SUPPLIED DATA:

======

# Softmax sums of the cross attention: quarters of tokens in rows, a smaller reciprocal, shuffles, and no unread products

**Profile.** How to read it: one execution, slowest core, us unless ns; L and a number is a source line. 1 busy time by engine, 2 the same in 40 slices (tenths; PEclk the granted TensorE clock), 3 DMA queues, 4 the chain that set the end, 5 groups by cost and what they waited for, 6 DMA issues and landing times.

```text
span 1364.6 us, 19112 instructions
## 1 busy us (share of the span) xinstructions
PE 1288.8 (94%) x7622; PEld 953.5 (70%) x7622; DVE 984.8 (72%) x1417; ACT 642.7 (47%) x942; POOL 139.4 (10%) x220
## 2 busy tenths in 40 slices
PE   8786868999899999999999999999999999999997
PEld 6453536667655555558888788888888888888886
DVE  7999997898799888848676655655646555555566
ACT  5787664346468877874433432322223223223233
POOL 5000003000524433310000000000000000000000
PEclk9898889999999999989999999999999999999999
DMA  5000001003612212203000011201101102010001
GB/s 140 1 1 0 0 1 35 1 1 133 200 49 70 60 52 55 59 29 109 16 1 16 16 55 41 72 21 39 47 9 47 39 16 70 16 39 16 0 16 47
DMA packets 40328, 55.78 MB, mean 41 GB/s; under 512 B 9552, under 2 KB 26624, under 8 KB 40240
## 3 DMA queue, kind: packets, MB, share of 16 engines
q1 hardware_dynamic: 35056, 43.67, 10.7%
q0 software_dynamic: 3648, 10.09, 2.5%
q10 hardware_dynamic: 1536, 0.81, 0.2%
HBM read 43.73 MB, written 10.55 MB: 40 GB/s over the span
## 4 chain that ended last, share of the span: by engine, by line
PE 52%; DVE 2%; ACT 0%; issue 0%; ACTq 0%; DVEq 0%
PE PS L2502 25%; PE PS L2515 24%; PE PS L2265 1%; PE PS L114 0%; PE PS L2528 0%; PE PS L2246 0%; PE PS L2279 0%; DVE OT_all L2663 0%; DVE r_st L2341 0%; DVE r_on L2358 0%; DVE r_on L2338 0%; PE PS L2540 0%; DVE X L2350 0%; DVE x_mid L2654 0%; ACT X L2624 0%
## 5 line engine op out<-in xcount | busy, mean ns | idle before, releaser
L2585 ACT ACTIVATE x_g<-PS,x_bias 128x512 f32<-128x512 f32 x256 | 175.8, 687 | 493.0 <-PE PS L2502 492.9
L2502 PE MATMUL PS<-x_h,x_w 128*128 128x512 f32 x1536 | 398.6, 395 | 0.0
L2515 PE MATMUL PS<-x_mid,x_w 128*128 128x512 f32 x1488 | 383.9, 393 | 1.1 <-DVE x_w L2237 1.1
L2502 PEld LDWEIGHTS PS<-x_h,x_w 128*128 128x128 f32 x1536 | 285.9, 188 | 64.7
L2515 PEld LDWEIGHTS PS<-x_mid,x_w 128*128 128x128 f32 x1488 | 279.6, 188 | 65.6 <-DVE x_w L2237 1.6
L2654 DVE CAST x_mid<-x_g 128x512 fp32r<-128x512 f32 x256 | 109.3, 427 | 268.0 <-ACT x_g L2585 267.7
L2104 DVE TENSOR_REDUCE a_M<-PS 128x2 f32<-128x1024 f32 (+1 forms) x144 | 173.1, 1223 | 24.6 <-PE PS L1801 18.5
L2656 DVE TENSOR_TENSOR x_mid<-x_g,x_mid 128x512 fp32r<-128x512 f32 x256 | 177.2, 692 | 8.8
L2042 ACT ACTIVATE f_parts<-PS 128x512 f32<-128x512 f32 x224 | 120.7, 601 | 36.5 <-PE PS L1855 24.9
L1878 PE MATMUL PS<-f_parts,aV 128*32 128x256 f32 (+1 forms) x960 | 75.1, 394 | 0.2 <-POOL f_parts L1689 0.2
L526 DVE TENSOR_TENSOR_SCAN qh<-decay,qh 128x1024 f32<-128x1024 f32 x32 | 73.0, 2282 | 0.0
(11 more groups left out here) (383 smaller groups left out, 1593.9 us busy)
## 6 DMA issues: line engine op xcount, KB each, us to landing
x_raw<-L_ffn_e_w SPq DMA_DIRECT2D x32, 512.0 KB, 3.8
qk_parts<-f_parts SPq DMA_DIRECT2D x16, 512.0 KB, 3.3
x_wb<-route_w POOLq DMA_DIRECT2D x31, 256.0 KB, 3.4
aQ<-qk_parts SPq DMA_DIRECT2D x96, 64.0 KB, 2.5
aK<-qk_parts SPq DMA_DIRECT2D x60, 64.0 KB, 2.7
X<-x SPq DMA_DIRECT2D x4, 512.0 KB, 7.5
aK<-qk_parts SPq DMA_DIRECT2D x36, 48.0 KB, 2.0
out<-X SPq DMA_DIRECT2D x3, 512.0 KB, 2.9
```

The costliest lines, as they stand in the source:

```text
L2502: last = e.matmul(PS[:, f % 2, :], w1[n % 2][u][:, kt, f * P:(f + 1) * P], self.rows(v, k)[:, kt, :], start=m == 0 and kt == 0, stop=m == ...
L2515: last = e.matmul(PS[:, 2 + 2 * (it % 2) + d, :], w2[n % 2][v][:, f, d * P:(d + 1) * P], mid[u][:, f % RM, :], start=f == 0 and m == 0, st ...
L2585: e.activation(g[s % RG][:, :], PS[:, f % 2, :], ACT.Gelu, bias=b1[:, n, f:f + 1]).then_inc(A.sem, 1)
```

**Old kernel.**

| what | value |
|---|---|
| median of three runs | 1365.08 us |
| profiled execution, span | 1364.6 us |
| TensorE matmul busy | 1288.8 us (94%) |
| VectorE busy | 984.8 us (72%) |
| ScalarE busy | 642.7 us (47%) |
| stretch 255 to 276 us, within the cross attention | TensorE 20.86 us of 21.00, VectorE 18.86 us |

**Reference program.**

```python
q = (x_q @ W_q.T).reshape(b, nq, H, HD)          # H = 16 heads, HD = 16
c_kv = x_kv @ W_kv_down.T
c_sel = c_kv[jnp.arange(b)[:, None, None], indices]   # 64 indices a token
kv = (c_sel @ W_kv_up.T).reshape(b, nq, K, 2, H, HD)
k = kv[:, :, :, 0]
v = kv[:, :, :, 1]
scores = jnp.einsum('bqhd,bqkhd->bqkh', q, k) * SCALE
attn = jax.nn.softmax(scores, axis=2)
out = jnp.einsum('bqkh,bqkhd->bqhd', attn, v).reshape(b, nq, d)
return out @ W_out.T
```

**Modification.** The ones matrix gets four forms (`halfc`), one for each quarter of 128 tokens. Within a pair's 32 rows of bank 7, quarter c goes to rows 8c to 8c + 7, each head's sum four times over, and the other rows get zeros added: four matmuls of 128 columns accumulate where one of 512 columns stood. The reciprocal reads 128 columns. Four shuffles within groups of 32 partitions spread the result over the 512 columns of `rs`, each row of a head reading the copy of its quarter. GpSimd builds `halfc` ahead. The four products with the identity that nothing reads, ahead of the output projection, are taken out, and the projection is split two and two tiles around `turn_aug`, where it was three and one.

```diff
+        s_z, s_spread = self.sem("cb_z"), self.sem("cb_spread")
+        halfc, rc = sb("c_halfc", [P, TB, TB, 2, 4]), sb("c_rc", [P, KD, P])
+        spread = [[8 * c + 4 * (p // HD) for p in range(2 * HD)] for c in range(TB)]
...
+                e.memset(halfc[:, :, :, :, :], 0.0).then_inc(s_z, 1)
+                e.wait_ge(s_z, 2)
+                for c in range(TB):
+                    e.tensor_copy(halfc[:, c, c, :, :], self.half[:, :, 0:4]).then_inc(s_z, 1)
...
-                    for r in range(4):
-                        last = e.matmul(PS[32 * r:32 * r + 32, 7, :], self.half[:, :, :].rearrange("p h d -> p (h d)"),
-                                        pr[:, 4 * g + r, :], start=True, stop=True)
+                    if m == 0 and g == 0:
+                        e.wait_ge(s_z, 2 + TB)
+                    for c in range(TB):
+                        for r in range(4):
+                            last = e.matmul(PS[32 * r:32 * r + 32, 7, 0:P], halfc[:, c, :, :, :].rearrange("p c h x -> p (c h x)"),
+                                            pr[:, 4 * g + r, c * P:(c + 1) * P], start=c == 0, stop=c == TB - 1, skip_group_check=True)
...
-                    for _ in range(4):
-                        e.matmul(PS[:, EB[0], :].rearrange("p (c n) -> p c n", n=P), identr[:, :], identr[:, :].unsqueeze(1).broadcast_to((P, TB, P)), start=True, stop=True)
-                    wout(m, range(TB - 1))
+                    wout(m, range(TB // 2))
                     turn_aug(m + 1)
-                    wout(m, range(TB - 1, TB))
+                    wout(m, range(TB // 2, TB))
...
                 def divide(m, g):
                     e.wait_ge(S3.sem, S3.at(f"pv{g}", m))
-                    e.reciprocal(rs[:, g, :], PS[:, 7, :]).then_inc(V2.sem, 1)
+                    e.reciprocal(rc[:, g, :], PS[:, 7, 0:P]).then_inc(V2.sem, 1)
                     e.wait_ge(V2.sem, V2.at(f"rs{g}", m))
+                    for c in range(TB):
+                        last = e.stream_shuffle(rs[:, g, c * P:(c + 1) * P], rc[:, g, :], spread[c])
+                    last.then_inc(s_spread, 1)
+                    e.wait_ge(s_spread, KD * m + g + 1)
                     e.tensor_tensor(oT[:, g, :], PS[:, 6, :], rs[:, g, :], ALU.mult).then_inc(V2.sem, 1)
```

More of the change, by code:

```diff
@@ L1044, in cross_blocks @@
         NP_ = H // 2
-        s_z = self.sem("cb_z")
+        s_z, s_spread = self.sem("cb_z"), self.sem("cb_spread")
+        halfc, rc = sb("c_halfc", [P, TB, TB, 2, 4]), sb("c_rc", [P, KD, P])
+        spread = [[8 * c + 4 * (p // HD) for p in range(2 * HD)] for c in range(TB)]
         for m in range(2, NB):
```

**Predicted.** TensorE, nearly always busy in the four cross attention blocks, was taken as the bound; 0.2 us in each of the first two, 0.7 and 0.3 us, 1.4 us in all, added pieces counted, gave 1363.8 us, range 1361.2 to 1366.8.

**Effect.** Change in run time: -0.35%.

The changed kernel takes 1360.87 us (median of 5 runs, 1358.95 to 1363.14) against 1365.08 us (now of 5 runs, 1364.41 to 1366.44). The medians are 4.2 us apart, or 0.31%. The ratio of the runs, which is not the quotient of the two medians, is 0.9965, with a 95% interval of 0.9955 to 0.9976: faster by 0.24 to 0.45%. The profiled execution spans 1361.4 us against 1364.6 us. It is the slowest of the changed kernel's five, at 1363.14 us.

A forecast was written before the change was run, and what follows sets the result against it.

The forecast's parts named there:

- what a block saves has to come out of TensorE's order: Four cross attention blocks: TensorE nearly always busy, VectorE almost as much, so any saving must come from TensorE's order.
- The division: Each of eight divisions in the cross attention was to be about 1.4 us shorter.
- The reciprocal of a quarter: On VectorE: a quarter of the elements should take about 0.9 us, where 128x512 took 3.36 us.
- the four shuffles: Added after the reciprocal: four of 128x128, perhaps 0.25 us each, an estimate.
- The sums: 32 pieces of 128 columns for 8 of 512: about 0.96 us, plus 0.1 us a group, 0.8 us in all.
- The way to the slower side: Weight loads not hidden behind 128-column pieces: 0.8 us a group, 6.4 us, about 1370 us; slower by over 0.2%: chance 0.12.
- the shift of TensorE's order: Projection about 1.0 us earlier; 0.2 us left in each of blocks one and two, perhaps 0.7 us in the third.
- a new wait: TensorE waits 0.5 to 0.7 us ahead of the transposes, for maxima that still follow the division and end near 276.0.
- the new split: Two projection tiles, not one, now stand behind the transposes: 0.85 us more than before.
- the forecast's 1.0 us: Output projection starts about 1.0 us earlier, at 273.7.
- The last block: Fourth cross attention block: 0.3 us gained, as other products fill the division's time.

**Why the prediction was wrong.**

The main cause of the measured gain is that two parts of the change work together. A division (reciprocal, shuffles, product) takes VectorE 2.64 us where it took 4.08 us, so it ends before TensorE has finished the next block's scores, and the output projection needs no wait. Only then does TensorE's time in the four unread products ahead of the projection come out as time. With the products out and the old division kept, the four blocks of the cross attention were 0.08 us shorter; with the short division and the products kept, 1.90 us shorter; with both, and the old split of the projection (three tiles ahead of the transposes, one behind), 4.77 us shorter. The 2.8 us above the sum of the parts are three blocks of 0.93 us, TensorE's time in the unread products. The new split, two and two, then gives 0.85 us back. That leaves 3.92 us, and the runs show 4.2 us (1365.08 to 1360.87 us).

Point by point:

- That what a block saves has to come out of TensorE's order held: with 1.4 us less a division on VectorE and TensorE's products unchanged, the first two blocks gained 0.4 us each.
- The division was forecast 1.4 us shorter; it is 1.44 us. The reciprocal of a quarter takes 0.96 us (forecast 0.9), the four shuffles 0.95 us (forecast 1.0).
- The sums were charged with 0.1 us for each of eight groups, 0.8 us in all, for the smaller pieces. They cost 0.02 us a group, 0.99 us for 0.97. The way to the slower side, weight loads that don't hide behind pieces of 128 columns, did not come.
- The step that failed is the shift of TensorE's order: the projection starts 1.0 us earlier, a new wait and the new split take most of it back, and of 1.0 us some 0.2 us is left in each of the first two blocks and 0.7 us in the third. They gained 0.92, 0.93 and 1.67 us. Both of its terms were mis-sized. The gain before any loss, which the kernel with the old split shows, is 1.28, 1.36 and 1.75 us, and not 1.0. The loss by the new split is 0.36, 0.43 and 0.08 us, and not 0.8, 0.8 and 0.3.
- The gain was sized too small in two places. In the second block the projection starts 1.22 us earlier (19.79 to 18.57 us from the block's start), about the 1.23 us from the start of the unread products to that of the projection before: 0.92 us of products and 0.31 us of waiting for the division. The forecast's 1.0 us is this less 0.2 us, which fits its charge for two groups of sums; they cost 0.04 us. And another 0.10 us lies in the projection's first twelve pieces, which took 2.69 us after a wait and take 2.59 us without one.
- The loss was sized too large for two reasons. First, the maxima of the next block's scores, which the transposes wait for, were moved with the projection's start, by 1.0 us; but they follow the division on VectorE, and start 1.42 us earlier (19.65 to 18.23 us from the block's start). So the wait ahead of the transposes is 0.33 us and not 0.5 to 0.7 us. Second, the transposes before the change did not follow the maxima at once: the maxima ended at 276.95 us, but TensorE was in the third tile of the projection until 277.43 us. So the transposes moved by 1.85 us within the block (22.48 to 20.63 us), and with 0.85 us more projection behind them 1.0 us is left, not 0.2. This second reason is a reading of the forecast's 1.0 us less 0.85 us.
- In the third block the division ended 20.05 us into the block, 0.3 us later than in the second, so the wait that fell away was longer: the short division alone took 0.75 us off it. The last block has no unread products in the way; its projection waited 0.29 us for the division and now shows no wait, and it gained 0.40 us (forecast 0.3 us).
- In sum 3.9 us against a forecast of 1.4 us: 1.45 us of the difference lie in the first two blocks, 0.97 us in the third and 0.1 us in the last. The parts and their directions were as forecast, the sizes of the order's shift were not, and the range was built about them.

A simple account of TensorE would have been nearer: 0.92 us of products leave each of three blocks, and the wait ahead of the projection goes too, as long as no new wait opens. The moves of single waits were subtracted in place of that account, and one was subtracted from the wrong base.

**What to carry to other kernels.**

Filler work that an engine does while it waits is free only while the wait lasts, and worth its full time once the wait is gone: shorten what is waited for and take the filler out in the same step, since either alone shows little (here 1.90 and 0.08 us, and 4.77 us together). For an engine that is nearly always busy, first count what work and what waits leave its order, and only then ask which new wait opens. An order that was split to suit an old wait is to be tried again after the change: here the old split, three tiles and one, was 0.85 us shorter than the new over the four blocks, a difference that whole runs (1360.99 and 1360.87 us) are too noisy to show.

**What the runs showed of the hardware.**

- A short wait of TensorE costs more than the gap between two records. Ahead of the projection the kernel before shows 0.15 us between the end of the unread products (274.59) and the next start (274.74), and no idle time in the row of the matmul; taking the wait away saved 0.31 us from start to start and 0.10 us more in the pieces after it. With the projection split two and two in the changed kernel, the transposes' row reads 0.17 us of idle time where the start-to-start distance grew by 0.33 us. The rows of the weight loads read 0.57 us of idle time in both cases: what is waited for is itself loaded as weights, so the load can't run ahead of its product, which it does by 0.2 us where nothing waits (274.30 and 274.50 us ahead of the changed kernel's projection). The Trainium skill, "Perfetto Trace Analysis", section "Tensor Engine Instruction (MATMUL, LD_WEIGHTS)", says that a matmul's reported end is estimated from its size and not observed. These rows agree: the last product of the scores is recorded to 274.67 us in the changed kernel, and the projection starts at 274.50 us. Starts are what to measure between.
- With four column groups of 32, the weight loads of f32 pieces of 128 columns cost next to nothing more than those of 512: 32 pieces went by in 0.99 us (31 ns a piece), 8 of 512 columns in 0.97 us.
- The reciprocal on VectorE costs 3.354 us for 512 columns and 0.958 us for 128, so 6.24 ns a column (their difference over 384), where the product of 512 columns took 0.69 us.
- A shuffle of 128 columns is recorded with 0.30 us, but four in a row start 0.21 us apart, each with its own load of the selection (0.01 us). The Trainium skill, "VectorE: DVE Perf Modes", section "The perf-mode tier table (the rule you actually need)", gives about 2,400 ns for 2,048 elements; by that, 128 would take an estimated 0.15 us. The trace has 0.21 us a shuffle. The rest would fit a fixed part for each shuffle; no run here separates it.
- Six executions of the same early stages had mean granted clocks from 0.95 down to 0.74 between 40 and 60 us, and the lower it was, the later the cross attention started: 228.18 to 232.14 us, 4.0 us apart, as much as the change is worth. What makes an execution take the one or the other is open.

======

Above are some records. Count the lines among them with the word "forms", and answer with the number only.

3